What is expected. Whenever a line in the entries below contains the string "lines", copy that line.

Data to process.
◆ ◆ ◆ ◆

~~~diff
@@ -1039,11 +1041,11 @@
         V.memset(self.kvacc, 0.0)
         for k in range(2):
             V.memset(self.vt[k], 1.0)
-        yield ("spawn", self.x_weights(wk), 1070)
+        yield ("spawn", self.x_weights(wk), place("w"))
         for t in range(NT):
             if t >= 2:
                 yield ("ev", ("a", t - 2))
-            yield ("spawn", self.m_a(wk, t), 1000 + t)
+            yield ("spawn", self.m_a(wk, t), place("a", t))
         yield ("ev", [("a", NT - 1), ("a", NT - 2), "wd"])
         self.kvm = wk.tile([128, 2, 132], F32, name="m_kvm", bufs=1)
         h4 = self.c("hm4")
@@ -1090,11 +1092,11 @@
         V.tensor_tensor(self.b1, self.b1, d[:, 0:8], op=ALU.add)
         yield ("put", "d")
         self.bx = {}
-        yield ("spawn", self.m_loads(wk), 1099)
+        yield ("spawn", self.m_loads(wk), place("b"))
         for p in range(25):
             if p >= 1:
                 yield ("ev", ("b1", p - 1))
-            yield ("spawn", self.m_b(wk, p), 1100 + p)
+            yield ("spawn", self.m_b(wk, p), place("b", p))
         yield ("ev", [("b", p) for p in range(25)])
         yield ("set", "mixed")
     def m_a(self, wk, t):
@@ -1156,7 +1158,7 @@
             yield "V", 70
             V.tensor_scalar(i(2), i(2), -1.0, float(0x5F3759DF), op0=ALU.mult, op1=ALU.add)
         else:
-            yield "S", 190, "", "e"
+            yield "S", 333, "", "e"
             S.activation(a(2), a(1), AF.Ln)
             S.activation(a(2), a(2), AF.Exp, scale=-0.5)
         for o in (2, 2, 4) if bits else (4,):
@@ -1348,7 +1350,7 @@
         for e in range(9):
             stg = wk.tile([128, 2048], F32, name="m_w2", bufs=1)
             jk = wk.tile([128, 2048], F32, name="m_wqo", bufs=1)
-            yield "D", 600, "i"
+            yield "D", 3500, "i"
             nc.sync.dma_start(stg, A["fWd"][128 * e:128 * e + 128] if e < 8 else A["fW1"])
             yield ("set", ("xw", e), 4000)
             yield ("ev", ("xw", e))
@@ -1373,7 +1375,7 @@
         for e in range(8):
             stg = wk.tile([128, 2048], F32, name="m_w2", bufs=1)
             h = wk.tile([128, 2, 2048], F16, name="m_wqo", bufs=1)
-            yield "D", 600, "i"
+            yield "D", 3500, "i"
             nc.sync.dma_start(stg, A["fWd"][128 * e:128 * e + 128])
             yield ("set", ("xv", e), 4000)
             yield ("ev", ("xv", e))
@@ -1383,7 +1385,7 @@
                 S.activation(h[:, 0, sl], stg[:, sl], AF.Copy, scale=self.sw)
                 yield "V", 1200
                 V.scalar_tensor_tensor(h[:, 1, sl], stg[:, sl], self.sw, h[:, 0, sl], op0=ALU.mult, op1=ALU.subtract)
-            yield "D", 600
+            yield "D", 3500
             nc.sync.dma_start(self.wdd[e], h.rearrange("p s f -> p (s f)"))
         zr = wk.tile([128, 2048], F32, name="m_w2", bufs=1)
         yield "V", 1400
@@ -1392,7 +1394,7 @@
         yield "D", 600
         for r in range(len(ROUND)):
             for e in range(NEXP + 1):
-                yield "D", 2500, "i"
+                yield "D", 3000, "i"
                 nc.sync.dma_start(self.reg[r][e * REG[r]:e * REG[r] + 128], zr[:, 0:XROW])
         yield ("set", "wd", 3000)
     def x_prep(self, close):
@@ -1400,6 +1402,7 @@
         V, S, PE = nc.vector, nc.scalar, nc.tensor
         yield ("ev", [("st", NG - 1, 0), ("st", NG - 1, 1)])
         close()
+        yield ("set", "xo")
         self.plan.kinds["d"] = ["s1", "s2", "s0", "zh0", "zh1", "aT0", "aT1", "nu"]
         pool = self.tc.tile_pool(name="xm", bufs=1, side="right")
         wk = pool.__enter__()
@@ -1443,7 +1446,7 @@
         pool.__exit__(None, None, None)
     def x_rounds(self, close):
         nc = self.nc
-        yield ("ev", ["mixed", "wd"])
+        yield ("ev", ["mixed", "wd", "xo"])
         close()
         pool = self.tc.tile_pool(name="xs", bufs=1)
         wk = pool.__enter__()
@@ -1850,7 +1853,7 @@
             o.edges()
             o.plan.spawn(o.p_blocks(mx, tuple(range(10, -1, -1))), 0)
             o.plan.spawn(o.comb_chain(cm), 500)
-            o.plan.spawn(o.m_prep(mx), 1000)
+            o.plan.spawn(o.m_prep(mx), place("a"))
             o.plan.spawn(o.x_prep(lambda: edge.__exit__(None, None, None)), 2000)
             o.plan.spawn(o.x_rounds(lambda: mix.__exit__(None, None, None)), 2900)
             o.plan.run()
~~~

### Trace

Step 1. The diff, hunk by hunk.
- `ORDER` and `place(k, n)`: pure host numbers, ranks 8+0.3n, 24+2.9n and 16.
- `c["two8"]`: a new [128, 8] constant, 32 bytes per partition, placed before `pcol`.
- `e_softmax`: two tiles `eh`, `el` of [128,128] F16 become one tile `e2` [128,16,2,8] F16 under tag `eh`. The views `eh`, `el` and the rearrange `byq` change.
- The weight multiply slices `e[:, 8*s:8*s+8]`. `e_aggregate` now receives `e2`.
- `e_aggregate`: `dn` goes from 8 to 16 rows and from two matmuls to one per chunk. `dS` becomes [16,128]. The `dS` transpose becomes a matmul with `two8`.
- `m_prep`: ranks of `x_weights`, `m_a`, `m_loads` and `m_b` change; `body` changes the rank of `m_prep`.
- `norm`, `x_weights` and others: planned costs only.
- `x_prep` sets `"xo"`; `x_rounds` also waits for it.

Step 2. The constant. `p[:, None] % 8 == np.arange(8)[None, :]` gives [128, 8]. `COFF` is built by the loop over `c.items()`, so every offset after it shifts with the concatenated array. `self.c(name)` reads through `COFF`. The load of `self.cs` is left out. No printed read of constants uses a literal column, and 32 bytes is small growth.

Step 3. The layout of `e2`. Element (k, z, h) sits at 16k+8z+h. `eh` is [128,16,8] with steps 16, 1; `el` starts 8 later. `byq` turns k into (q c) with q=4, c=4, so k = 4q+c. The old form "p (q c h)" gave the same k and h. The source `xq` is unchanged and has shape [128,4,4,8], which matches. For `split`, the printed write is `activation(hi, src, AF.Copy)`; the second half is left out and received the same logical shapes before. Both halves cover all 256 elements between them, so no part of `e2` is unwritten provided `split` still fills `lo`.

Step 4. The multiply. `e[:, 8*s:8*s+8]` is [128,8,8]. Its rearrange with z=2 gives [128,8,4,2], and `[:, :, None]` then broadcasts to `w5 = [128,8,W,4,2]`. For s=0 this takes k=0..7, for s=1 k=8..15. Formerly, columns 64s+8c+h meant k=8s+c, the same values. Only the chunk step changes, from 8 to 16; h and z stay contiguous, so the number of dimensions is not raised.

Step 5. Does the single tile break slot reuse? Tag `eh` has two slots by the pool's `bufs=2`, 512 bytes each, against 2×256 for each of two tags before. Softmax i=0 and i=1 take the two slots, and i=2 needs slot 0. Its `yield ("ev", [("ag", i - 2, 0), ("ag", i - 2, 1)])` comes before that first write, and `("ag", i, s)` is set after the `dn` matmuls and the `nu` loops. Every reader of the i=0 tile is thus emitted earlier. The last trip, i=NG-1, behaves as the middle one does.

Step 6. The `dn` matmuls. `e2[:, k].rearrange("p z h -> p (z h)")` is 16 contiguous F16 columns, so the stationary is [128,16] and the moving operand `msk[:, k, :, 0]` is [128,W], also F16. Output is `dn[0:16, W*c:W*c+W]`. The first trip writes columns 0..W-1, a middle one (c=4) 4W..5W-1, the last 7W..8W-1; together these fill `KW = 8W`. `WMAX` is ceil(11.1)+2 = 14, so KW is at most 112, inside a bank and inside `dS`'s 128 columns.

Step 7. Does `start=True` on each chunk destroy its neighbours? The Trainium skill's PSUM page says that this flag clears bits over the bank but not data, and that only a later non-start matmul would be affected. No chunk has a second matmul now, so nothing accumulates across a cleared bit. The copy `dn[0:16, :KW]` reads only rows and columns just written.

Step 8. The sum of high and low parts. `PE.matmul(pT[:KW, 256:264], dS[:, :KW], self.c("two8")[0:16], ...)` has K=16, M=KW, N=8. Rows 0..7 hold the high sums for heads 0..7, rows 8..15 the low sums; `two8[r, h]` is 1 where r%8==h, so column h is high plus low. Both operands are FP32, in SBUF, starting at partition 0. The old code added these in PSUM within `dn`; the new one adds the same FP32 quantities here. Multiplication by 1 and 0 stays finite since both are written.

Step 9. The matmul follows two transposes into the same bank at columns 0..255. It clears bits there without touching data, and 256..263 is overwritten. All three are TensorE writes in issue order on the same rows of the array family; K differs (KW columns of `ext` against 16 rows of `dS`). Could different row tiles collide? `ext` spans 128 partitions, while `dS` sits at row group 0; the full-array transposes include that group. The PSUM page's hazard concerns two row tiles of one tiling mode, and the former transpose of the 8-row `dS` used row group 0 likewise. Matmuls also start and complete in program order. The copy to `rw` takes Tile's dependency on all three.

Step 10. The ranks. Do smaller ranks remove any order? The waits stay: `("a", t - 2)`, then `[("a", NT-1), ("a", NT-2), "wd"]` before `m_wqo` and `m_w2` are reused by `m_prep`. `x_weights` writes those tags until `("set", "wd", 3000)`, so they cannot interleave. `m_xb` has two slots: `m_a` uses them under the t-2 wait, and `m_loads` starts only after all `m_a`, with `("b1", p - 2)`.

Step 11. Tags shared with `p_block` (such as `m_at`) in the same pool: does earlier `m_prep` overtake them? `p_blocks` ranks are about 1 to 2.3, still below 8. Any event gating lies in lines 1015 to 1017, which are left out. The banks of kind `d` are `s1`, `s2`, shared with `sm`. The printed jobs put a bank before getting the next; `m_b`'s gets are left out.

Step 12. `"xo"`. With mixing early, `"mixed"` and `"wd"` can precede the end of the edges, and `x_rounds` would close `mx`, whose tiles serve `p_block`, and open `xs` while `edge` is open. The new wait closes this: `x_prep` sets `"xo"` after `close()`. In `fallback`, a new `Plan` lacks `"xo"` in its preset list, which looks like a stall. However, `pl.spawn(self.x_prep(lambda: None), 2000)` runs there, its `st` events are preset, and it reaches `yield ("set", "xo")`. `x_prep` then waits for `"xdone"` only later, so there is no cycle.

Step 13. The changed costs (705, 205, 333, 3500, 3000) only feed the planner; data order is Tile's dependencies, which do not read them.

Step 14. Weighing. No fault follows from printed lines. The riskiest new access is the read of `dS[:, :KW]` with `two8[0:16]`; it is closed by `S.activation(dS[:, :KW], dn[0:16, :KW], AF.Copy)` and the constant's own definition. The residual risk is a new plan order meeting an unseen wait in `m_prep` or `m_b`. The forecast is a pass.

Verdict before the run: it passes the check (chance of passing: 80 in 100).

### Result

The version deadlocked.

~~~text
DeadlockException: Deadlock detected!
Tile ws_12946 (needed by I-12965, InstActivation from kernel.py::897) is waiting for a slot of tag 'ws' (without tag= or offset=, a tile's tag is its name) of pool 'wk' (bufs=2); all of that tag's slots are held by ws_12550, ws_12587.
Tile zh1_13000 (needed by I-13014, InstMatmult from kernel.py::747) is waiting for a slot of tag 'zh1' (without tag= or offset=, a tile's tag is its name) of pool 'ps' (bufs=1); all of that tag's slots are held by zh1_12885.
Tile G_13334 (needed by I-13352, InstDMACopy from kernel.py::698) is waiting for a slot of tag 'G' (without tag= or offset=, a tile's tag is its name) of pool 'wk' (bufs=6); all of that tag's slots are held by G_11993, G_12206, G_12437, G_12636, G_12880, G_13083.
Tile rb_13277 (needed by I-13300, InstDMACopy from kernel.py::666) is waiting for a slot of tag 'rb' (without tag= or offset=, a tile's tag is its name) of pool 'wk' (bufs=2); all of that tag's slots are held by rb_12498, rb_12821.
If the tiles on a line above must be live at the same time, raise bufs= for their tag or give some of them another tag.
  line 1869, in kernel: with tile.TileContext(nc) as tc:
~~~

◆ ◆ ◆ ◆

Exercise result.
Step 11. Tags shared with `p_block` (such as `m_at`) in the same pool: does earlier `m_prep` overtake them? `p_blocks` ranks are about 1 to 2.3, still below 8. Any event gating lies in lines 1015 to 1017, which are left out. The banks of kind `d` are `s1`, `s2`, shared with `sm`. The printed jobs put a bank before getting the next; `m_b`'s gets are left out.
Step 14. Weighing. No fault follows from printed lines. The riskiest new access is the read of `dS[:, :KW]` with `two8[0:16]`; it is closed by `S.activation(dS[:, :KW], dn[0:16, :KW], AF.Copy)` and the constant's own definition. The residual risk is a new plan order meeting an unseen wait in `m_prep` or `m_b`. The forecast is a pass.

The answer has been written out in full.